E cosa fai? Lasciami indovinare. Un caffè. E sono cinque. Cinque caffè e dieci cucchiaini di zucchero. Poi ti lamenti della glicemia. Sei scemo, Anser. Cinque caffè e almeno una decina di sigarette. Non vivrai a lungo.
«Tanto si vive una sola volta, e avanza pure». Bella stronzata. Chissà quante ne tirerai fuori, prima di sera.
Adesso cammini più veloce.
Guardi le vetrine, la gente, le cose. Guardi. Tu non fai altro che stare a guardare.
Sei come una spugna. Incameri le cose che vedi, li, dentro il tuo cervello, da qualche parte. E le colleghi. Un dettaglio, un gesto, una qualsiasi cosa ti fa immaginare, dedurre, constatare. Sembra che tu sia distratto, invece no.
Osservi la gente, e cerchi. Non lo sai nemmeno tu quello che cerchi.
«Non me ne frega niente. Io cerco e basta». Lo dici sempre. Ma almeno trovassi qualcosa, ogni tanto, almeno!
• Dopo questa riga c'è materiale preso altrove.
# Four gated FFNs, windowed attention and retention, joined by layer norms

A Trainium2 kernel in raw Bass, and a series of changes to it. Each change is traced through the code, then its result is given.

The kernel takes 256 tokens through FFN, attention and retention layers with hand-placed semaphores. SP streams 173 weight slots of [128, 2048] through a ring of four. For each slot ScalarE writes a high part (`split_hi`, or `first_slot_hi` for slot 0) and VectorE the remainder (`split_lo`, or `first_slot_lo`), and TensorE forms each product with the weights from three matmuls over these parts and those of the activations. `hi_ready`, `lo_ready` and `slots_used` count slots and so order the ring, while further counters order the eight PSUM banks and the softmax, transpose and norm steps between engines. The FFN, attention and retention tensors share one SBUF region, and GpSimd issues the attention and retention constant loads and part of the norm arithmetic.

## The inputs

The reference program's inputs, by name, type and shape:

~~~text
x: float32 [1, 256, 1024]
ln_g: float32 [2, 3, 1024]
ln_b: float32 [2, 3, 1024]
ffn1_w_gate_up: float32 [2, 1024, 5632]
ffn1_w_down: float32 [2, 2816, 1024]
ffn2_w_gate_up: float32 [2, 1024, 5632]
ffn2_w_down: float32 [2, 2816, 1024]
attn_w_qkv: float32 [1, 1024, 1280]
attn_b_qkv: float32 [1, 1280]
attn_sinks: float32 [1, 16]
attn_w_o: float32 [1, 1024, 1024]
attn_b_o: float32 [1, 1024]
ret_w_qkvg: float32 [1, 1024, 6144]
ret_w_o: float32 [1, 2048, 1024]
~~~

Come quando scrivi tutte quelle balle sul viaggio. Ma chi vuoi mai che ti prenda sul serio? Ahahahah… mi ricordo: “…al largo di Tristan da Cuhna…”. Ridicolo. Ci sei mai stato tu da quelle parti, e nemmeno ci vorresti andare, poi, in fondo. Una volta scrivevi di cose serie, Anser. Adesso viaggi, tu, e quella donna che ti porti appresso, che non sai nemmeno tu chi è.
 
Fai pena, quando scrivi del viaggio, sai? Non ti sopporto. Ti odio.
 
E’ sera, adesso. Sei tornato a casa. Ringraziando dio che ti sei ricordato di dove hai parcheggiato la macchina. Ho contato i caffè. Sono undici. E trenta sigarette. Hai trovato un modo stupido per farti fuori, un modo da vigliacchi. Lentamente.
Hai scritto, oggi. Un mucchio di cose, che poi hai buttato via. Quante parole, quante frasi dimenticate. Magari erano roba da Nobel, e tu, che sei imbecille, le hai buttate via.
E pubblichi questa cosa qua. Ma io non ti ho autorizzato a pubblicarla, sai? Chi ti credi di essere?
Come ti permetti di rubarmi i pensieri? Non provarci!
Aiuto! Qualcuno mi aiuti!
Sta pubblicando le mie parole. E’ assurdo. Non l’ha scritta lui, questa cosa, l’ho scritta io! Anser, sei un maledetto copione! Non puoi prendere le mie parole, e dire che sono tue.
 
Ti odio, per questo, sai? Ti odio. Sono io che scrivo, non tu. Tu non esisti, Anser, non esisti, non sei mai esistito!